Carolyn Y. Woo, Martin J. Gillen Dean of the Mendoza College of Business at the University of Notre Dame, is serving as the only representative from higher education on the plenary panel presenting the landmark survey.

“It’s important that we begin to view sustainability and other ethical issues not just in terms of morality, but how to truly bring the power of business to bear on the issues impacting the human community,” Woo says. “To accomplish that, we must monitor and measure these efforts. The survey will be an important tool to gauge where we are, and where we need to go from here.”

“A New Era of Sustainability: UN Global Compact-Accenture CEO Study 2010” will discuss whether the business leaders see sustainability as a core value to be integrated with operations, how much progress corporations have made, and what they see as the challenges ahead in the next decade, among other issues. The report is now available online at: http://www.unglobalcompact.org/docs/news_events/8.1/UNGC_Accenture_CEO_Study_2010.pdf

The report, conducted jointly by the U.N. and global management consulting firm Accenture, is being presented during the annual United Nations Global Compact Leaders Summit 2010, which was convened Wednesday in New York by U.N. Secretary-General Ban Ki-moon. The U.N. Global Compact is a principles-based initiative that encourages businesses worldwide to adopt sustainable and socially responsible policies.
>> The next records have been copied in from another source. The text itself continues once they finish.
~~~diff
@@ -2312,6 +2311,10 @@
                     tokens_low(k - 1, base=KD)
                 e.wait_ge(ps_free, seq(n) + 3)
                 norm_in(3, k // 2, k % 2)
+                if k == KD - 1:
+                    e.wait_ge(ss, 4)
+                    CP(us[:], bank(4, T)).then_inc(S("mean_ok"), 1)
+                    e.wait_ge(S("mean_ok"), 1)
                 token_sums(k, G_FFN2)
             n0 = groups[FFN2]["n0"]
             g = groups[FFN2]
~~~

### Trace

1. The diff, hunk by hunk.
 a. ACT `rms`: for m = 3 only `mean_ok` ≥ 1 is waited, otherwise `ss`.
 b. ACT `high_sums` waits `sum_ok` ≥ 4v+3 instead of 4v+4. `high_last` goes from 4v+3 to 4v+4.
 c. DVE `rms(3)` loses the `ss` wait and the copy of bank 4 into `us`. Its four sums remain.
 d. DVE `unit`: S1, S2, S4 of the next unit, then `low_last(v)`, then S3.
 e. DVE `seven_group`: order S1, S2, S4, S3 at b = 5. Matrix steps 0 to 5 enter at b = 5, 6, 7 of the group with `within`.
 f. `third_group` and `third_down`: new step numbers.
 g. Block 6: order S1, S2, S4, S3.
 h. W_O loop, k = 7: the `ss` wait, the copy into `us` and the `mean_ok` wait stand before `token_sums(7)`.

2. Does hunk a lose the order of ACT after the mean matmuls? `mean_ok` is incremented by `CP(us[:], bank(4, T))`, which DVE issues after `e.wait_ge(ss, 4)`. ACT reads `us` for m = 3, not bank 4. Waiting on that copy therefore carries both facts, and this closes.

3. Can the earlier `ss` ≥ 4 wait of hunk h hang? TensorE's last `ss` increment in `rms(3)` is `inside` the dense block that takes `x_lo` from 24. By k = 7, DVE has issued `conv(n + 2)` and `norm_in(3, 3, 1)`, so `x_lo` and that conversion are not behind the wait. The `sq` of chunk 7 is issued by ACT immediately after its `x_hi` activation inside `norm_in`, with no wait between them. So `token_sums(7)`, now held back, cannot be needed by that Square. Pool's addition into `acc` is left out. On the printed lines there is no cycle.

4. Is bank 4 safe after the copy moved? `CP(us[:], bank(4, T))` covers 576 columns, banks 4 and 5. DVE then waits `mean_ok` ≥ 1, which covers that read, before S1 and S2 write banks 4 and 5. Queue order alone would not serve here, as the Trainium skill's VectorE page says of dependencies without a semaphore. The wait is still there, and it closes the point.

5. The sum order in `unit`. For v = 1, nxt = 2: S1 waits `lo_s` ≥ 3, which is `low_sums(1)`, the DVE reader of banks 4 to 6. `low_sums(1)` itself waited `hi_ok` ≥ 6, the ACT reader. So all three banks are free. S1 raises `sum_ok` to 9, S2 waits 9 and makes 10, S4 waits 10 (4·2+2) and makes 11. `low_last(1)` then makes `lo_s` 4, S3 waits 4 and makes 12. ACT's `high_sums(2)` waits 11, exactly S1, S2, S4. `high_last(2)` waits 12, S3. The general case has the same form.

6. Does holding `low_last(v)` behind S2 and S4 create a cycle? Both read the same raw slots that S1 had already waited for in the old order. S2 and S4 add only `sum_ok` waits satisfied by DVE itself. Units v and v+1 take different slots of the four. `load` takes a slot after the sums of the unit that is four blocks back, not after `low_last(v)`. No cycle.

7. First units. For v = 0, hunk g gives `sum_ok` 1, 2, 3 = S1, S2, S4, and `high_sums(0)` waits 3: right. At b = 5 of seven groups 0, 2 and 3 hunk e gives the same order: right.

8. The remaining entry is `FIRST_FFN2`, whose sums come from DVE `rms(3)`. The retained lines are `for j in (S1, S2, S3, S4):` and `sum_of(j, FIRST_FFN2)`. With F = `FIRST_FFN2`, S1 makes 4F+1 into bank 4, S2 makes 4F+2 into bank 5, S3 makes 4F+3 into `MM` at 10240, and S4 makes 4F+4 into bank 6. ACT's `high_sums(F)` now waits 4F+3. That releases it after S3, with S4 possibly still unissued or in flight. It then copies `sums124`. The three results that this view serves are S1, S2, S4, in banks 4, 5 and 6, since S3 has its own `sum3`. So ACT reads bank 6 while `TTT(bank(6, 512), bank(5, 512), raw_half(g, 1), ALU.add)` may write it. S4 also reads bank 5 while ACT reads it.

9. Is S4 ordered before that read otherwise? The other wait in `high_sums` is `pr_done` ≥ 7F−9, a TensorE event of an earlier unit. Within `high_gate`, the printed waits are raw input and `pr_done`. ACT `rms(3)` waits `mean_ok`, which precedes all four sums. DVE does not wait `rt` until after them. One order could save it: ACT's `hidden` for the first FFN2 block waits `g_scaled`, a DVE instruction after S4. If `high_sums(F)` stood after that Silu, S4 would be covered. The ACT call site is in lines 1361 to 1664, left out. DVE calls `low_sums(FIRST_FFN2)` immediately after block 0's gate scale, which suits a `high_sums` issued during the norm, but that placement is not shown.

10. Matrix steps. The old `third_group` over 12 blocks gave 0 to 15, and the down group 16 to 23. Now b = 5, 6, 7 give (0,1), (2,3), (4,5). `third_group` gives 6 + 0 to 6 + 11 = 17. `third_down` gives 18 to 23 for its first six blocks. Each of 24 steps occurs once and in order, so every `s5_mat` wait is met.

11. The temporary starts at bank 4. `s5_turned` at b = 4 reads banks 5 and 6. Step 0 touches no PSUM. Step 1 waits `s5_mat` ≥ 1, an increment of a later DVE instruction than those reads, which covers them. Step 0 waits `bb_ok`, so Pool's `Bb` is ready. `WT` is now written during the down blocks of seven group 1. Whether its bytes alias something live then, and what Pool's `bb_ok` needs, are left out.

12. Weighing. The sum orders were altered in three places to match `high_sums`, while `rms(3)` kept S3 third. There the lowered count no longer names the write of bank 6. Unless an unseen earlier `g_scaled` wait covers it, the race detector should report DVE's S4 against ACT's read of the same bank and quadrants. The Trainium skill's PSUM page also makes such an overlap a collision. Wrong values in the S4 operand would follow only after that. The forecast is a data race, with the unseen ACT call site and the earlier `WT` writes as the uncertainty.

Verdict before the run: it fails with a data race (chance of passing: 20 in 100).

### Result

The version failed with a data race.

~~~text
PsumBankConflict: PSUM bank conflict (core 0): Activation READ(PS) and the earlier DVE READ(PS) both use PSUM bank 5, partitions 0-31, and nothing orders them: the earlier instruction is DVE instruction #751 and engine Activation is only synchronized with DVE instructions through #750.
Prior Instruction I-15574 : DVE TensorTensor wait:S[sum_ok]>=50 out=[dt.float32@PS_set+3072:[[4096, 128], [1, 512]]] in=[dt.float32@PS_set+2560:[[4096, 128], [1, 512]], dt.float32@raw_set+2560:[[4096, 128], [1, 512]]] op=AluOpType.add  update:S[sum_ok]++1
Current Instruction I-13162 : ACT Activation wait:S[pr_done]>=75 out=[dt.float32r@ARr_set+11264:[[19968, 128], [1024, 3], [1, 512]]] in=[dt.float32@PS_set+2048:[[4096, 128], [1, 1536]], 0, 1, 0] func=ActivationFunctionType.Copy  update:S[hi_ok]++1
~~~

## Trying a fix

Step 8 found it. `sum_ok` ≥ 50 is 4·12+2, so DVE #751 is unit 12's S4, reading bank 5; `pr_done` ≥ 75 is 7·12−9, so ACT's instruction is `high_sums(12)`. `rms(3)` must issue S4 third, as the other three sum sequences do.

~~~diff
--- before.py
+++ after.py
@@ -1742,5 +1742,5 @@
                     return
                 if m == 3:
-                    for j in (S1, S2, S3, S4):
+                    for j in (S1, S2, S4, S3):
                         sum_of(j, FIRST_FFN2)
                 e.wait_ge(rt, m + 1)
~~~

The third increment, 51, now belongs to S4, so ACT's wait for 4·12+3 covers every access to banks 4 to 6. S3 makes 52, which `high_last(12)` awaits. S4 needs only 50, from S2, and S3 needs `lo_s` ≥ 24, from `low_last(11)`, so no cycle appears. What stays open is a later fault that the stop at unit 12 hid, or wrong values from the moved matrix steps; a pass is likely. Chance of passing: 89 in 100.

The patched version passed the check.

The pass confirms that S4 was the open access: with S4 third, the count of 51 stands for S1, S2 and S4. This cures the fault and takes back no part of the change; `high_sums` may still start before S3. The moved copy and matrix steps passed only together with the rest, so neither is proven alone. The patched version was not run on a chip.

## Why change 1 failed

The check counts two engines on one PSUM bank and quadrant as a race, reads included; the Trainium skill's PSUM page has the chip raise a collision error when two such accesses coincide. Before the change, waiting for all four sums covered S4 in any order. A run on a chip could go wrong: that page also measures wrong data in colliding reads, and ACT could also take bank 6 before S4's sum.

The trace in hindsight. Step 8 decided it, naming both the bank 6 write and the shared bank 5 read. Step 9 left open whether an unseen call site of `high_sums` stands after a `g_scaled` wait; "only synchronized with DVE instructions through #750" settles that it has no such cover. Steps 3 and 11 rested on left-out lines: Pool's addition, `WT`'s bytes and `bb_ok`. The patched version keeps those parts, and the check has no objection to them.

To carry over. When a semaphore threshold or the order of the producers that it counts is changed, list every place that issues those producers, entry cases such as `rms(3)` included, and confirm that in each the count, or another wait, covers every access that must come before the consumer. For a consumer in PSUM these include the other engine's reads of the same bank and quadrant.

Woo represented AACSB International in the start-up of the Global Compact’s academic counterpart – Principles for Responsible Management Education (PRME), which provides a framework for academic institutions to advance the broader cause of corporate social responsibility and incorporate universal values into curricula and research. The Mendoza College was one of the first signatories for the initiative, which was unveiled during the U.N. Global Compact Leaders Summit in July 2007.